BACHE et al. v. UNITED STATES.
(Circuit Court, S. D. New York.
December 9, 1896.)
No. 2,019.
Customs Duties — Classification—Window Glass.
Cylinder, crown, or common window glass, which has either been colored throughout when melted, or colored on the outsides by flashing, is subject to the additional duty imposed by paragraph 118 of the tariff act of 1890 upon such glass “when ground, obscured, * * * colored, or otherwise ornamented or decorated,” and is not dutiable under paragraph 122, as stained or painted window glass, though called iu the trade “stained window glass.”
This was an appeal by Semon Hache & Co. from a decision of the board of general appraisers sustaining the classification, by the collector of the port of New York, of certain window glass imported by them. The collector classified the glass as cylinder, -crown, or common window glass, dutiable under paragraph 112 of the tariff act of 1890, and subject to the additional duty of 10 per cent, imposed by paragraph 118. The importers protested, on the ground that the glass should have been classified, according to size, under paragraph 112 only, or at 45 per cent, ad valorem, under paragraph 122, and that paragraph 118 did not apply, because none of the processes therein referred to had been applied to it after it became window glass.
W. Wickham Smith, for plaintiffs.
James T. Van Rensselaer, for the United States.
[MAJORITY — WHEELER, District Judge.]
WHEELER, District Judge.
The act of 1890 provided, by paragraph 112, for a duty by the pound on “unpolished cylinder, crown and common window glass”; and, by paragraph 118, for an additional duty of 10 per centum ad valorem on “cylinder, crown or common window glass, when ground, obscured, frosted, sanded, enameled, beveled, etched, embossed, engraved, stained, colored, or otherwise ornamented or decorated”; and, by paragraph 122, for a different duty on “all stained or painted window glass, and stained or painted glass windows.” The importation in question is of cylinder, crown, or common window glass, a part of which was colored throughout when melted, and the rest on the outsides, by flashing. All of it is window glass colored and obscured exactly according to the description and provisions of paragraph 118. It was assessed by the collector according to these provisions, and on a protest that it was stained window glass, under paragraph 122, his classification was affirmed by the board of general appraisers.
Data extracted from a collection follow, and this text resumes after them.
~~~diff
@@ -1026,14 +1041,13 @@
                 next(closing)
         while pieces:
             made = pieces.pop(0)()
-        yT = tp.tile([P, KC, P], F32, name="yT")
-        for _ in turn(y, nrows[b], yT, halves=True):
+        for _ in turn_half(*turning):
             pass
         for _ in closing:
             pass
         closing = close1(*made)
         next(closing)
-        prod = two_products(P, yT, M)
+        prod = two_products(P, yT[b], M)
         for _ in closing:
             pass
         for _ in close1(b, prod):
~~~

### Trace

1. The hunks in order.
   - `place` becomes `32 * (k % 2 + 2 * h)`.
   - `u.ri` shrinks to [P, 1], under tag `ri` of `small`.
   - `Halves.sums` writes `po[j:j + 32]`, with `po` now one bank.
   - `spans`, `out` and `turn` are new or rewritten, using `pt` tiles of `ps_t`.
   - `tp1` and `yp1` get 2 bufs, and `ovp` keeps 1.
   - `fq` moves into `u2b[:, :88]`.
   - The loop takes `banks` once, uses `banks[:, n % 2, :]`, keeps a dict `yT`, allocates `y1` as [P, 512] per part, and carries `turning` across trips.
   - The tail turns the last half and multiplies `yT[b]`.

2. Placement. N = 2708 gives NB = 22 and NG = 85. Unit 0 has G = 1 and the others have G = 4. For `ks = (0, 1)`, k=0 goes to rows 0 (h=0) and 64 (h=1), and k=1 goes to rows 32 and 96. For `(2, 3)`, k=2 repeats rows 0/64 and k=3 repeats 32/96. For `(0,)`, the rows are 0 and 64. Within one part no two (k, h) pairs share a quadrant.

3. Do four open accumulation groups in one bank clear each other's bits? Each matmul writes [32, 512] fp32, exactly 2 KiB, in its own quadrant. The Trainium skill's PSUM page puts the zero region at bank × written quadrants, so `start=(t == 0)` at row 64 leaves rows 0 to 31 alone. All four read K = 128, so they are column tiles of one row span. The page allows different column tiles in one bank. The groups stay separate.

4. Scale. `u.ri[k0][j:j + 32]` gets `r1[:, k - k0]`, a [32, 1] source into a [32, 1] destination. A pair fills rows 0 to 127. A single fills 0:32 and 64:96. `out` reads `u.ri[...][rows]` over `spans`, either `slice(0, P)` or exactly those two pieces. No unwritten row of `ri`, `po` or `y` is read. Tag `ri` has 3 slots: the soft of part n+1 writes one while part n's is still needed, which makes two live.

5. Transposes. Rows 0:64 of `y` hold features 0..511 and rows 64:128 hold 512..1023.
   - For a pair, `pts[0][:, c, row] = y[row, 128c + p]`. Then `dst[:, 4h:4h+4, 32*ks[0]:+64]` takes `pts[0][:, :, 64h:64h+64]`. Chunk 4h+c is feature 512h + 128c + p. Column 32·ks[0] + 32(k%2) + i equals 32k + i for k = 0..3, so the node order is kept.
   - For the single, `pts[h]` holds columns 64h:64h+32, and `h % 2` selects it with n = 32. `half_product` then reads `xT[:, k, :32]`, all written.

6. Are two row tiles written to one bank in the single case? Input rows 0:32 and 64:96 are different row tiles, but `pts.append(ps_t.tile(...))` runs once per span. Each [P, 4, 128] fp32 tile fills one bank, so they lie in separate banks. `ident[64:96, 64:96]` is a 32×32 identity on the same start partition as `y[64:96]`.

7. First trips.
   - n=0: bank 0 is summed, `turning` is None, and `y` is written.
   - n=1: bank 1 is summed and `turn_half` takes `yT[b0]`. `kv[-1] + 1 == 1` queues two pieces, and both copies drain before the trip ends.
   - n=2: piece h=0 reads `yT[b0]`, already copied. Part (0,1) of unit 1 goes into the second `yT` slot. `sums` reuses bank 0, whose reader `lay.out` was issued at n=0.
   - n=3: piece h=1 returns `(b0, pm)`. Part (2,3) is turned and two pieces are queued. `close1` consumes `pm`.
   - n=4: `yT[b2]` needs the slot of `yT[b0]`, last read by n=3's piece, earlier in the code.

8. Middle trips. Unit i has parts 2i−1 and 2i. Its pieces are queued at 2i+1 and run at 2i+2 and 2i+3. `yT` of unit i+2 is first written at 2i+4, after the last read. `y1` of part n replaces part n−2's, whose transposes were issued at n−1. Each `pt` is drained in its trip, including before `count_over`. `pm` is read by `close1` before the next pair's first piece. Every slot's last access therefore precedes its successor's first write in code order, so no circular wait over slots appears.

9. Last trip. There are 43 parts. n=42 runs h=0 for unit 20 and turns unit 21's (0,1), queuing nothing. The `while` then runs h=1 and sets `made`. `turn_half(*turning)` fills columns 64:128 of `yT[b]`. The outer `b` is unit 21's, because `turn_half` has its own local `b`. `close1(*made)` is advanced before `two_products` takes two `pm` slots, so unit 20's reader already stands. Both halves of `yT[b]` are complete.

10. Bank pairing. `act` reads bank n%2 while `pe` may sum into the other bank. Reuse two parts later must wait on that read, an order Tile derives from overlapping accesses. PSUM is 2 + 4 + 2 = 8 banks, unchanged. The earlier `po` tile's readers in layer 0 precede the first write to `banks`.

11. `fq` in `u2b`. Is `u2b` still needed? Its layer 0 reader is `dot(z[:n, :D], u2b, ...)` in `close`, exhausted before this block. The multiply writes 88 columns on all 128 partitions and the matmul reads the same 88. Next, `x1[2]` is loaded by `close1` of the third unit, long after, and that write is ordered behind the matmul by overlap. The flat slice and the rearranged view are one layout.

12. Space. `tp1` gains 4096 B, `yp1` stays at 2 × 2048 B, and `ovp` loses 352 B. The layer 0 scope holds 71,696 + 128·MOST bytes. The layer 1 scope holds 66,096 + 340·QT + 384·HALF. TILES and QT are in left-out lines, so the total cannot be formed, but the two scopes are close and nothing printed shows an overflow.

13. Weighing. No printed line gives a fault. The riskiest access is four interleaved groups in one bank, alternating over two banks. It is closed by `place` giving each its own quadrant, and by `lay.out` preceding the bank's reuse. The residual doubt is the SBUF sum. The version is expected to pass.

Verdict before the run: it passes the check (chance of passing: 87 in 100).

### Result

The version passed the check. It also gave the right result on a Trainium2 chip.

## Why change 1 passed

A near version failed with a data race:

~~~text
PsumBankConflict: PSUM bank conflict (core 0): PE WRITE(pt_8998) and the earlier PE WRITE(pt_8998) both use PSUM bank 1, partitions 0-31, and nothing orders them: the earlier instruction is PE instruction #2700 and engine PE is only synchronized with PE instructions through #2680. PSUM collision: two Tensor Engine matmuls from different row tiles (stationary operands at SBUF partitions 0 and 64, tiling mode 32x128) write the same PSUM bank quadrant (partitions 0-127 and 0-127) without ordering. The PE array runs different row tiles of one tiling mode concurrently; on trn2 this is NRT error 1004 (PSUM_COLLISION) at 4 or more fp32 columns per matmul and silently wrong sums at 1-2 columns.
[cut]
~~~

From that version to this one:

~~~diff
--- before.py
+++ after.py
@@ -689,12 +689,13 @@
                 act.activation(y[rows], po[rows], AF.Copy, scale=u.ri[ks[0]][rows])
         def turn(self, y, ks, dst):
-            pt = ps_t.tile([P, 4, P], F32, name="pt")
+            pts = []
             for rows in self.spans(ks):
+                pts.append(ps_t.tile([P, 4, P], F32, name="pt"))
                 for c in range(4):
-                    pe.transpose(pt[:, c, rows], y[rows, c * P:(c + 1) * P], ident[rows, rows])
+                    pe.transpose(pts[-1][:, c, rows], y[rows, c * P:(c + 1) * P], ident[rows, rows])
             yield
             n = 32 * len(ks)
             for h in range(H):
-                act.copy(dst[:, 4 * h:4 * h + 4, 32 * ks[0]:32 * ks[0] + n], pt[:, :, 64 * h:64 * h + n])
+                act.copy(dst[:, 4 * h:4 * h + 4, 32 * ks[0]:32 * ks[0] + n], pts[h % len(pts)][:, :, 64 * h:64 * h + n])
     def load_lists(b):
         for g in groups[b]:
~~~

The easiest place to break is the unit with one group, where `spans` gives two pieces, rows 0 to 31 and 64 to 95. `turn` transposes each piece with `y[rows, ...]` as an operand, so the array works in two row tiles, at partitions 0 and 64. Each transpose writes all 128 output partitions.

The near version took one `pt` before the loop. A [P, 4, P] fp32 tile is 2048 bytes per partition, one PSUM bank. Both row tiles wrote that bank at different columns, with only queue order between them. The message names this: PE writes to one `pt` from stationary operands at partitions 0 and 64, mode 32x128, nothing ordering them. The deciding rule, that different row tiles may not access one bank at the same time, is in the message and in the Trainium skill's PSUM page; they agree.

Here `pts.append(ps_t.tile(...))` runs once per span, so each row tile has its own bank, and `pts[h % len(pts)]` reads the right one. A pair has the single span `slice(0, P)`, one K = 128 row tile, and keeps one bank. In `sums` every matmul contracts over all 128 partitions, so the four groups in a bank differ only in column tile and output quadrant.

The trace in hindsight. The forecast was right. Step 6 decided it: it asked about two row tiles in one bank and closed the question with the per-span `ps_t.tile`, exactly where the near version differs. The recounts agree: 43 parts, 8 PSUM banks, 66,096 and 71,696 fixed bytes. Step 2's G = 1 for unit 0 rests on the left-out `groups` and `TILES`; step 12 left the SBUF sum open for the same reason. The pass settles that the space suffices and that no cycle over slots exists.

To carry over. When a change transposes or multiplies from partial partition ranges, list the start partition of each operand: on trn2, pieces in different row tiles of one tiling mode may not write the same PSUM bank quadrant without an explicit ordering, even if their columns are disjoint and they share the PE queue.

The evidence shows that it is called in the trade “stained window glass,” but that does not change its nature, nor take it out of its specific description by which it was placed. Stained or painted window glass is a different thing; and confounding these names does not make them the same thing. The express provision of the law placing this duty upon this kind of window glass is not obviated by this confusion. It does not seem to be a question of trade-names, but a question of description, and that appears to have been well followed. Decision affirmed.